BRICS seeks to expand its membership and become a champion of the "Global South," with over 40 countries expressing interest in joining the bloc to challenge Western dominance and address grievances related to abusive trade practices and neglect of poorer nations' development needs, among others. However, observers note that BRICS has a limited track record and may struggle to deliver on expectations.
The BRICS alliance could gain control of the majority of the world's oil and gas trade by including Saudi Arabia and the United Arab Emirates, which could lead to a shift away from the USD and the de-dollarization of the oil economy.
The Brics economic group, consisting of Brazil, Russia, India, China, and South Africa, is discussing the possibility of expanding its membership and promoting the use of local currencies for trade settlement, with aims to challenge the dominance of the US dollar, but analysts believe that the greenback is unlikely to lose its status as the international reserve currency.
Russia has called on the BRICS alliance to abandon the US dollar for trade settlements and instead embrace local currencies, in a continuation of the bloc's de-dollarization efforts.

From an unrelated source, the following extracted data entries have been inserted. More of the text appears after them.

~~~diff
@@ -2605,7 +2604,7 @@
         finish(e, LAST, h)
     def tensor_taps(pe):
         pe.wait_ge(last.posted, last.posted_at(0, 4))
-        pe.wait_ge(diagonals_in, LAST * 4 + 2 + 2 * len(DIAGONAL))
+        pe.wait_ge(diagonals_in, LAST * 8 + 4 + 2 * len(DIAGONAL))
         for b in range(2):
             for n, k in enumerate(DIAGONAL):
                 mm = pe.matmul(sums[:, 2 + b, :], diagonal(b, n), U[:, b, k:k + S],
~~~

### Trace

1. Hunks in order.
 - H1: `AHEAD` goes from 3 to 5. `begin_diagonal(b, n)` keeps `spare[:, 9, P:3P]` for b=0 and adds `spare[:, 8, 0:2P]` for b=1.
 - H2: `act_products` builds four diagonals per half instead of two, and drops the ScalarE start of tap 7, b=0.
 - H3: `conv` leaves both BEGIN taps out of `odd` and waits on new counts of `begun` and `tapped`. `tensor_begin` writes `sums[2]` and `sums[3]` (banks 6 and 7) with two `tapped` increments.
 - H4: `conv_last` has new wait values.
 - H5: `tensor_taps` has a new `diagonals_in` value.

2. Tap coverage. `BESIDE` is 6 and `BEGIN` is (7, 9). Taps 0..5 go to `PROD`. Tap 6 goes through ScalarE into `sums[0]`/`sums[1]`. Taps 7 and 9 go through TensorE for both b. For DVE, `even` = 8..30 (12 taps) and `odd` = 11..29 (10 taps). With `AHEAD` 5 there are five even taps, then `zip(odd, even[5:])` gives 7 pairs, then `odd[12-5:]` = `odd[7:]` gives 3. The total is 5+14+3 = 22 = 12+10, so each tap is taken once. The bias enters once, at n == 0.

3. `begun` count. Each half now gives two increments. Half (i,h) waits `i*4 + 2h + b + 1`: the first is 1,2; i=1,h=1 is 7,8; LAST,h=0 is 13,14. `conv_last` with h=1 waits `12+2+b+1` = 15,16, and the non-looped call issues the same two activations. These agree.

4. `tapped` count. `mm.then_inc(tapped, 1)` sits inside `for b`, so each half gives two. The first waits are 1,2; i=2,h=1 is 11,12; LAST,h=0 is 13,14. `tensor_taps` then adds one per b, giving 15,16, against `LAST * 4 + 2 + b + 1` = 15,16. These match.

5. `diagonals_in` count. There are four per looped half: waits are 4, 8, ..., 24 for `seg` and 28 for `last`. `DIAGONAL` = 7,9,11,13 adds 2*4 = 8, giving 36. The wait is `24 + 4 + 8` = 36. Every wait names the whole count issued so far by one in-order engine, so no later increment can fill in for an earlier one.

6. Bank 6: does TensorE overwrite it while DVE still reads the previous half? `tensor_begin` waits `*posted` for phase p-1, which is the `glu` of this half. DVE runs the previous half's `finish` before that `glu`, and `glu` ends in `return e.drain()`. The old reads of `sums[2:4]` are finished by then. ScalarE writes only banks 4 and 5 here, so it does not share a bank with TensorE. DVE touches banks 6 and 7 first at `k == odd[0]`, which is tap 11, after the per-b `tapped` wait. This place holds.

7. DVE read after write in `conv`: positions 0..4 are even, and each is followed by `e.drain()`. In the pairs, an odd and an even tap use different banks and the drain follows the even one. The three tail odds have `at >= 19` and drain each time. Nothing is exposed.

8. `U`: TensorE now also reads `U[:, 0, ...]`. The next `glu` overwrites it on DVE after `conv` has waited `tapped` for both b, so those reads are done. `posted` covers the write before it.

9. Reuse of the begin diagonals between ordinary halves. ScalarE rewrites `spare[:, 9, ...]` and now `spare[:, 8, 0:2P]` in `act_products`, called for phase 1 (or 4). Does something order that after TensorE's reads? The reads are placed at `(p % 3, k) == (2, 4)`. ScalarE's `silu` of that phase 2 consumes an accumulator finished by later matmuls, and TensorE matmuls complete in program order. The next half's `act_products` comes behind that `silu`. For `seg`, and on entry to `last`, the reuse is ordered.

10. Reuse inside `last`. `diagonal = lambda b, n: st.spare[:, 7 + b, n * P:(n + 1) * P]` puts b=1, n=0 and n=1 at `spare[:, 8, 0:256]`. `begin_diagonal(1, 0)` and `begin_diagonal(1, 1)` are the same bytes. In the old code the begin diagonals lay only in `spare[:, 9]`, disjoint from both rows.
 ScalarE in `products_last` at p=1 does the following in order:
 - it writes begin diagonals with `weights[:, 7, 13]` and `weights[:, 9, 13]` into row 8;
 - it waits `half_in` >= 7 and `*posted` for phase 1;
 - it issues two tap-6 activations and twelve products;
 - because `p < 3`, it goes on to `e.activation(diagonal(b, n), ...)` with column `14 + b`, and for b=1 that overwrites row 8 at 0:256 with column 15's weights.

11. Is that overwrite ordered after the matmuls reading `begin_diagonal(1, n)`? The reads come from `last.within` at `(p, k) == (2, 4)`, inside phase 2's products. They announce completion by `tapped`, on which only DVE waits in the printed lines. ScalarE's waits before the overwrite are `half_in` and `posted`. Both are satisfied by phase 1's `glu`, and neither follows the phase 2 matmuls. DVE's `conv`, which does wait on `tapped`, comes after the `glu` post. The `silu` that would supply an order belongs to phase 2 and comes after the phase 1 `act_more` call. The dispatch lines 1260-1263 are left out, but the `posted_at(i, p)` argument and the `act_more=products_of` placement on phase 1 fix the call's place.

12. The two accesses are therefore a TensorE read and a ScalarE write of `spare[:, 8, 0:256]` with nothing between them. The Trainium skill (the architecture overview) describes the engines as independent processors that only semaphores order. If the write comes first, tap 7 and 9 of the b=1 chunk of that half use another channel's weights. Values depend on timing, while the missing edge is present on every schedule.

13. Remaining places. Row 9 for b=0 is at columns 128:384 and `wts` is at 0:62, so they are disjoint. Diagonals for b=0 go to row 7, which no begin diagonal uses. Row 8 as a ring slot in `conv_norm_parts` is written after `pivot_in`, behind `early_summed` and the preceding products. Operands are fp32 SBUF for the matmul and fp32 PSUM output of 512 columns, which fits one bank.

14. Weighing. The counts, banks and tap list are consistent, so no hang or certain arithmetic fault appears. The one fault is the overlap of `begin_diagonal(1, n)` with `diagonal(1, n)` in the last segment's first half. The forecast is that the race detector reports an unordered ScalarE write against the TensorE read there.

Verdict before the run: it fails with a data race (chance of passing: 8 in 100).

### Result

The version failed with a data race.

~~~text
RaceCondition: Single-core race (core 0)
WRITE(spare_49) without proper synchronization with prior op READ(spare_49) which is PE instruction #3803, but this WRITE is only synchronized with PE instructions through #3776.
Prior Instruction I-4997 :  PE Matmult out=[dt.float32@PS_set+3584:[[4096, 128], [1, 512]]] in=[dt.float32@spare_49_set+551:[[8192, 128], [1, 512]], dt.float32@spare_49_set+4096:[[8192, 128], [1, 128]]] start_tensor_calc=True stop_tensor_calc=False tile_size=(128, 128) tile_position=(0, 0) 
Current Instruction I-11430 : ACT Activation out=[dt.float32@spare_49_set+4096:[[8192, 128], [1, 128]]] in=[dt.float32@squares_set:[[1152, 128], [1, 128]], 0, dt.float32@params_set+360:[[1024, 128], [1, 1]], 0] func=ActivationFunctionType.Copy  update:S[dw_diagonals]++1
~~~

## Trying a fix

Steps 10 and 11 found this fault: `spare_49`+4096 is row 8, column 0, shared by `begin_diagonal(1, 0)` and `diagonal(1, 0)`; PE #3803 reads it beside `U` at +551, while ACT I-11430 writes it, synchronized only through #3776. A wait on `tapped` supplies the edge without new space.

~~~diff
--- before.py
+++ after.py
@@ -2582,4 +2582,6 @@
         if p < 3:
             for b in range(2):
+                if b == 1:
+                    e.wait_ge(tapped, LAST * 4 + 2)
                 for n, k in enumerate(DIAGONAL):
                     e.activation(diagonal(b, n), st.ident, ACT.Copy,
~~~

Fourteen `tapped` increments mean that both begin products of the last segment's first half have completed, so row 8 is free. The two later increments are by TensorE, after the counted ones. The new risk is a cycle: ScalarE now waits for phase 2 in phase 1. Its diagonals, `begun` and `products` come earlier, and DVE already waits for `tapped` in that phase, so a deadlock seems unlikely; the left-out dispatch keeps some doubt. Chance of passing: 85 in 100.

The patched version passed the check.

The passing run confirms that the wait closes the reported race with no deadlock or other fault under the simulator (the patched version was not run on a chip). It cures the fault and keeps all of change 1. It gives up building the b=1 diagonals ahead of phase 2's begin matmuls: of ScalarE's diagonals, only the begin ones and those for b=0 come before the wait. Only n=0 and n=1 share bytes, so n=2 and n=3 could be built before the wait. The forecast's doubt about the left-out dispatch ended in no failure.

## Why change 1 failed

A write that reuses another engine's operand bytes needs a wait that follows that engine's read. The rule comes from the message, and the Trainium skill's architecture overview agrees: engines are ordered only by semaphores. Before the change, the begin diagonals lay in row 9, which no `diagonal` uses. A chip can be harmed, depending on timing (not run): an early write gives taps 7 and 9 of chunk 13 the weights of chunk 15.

BRICS, comprised of Brazil, Russia, India, China, and South Africa, now represents almost a third of global GDP and is surpassing the economic influence of the G7, with over 40 nations expressing interest in joining.
Brazil's President proposed the creation of a common currency for BRICS nations to reduce their vulnerability to dollar exchange rate fluctuations, although officials and economists have acknowledged the challenges of such a project.
The BRICS New Development Bank is receiving applications from 15 countries to join, as it aims to lessen its dependence on the US dollar and prioritize local currency lending.
South Africa's finance minister says that the BRICS grouping will not replace international payment systems like SWIFT but will explore creating one that strengthens trade in local currencies.
The BRICS summit is aiming to reduce reliance on the U.S. Dollar, as the coalition confirms new members including UAE, Egypt, Ethiopia, Saudi Arabia, and Argentina, and discusses the possibility of a new payment system and currency backed by gold.
Egypt hopes that its inclusion in the BRICS bloc will help alleviate its shortage of foreign currency and attract new investment, although analysts suggest that it may take time before the benefits become evident.
The BRICS summit focused on increasing the use of local currencies for trade, but there were no discussions about a digital currency; however, three non-BRICS countries also announced plans to use local currencies instead of the dollar for cross-border trade.
The BRICS nations are divided on the issue of de-dollarization, as statements from the bloc's leaders indicated, despite discussions about the creation of a common currency to rival the US dollar.
The dollar is not likely to lose its status as the global reserve currency despite the expansion of the BRICS group of nations and their aim to find an alternative, as technology and not commodity-based currencies are expected to be the driving force in the future.
The BRICS expansion and their de-dollarization efforts have been met with a relatively calm response from the US, Germany, and the European Union, emphasizing the importance of countries choosing partnerships based on their national interests.
The extended BRICS alliance, which now includes six new countries, has a GDP in purchasing power parity (PPP) that accounts for more than one-third of the global economy, giving them the potential to control exports of oil to the West and influence trade settlement currency choices.
The BRICS alliance is considering the creation of a 'single unit account' as an alternative currency to the US dollar, in order to settle cross-border transactions without depending on a single currency or local currencies.
Creating a BRICS currency backed by gold is considered nonsensical by a former Bank of America strategist, as it would essentially be another gold derivative and would weaken individual currencies within the group.
The BRICS expansion, which includes countries like Saudi Arabia, the UAE, and Iran, has raised concerns in the U.S. and EU as it poses a threat to Western-dominated financial markets, while China's influence grows and the alliance aims for de-dollarization in global trade.
The BRICS bloc, including countries like India, China, and Russia, is slowly reducing its dependency on the US dollar and using their local currencies for trade, which could potentially weaken the US dollar's position as the dominant global currency.